Saturday, November 22, 2008

"IT'S DEJA VU ALL OVER AGAIN"

It appears that Citigroup is now in talks with the federal government. With Citigroup shares selling at $3.87 (from a high of $35.29) the company is looking for a way to stabilize it's position in a turbulent market.

Problems abound because Citigroup has already taken a bite at the bailout apple, securing $25 billion from the feds in October. And let's not forget the $7.5 billion injection (payable at 11%) from the Abu Dhabi Investment Authority (a Sovereign Wealth Fund) that was made last year.
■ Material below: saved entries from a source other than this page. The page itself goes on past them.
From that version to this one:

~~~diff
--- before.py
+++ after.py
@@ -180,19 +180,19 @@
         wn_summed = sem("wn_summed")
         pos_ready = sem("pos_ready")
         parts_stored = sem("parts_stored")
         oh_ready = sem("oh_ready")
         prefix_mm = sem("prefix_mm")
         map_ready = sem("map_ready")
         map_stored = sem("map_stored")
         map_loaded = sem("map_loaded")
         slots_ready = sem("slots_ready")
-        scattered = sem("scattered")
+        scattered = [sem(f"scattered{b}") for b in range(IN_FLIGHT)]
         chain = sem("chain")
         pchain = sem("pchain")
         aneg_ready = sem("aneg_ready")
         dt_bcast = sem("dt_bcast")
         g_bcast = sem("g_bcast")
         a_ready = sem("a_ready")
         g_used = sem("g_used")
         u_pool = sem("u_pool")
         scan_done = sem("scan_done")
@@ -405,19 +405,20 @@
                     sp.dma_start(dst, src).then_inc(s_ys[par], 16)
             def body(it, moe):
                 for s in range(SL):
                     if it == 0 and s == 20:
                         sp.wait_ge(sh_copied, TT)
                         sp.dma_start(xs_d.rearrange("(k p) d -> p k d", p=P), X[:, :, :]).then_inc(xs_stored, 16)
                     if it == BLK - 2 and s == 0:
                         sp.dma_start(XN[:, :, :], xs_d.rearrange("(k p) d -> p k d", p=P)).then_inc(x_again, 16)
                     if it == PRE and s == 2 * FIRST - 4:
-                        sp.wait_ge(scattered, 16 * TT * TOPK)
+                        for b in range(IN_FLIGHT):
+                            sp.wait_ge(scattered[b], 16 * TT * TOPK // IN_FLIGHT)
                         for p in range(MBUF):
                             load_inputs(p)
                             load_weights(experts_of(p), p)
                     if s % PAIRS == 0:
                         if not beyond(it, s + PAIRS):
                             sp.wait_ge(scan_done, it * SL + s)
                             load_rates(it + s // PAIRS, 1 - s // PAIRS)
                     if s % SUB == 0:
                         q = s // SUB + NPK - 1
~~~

I'm picking up on this story because not only is Citigroup scrambling for solutions this weekend, but I want to point out that this isn't the first time Citigroup has found itself in such dire straits with other financial institutions. As I pointed out in an earlier post, what was then called Citibank found itself in a terrible mess in 1982 when it - along with 9 other U.S. banks - was over exposed to developing countries around the world.

How exposed, you ask?

By 1982 America's 9 largest banks had loaned out more than 350% of total capital on hand (capital is essentially what you have left after you pay off all your debts). Citibank was one of those banks. When one of their clients (Mexico) said, "We're broke and can't pay you" Citibank had a decision to make. They could act like a free market player, and take their lumps for making terrible investment decisions, or they could go to the federal government and ask for help. They went for help. The "free market" oriented Reagan administration obliged.

As I write these words Citigroup is in talks with the federal government, trying to figure out how to save itself. I could be wrong, but I doubt they'll get the Detroit Treatment. Citigroup is simply "too big to fail."

As Yogi Berra might say, "It's Deja Vu all over again."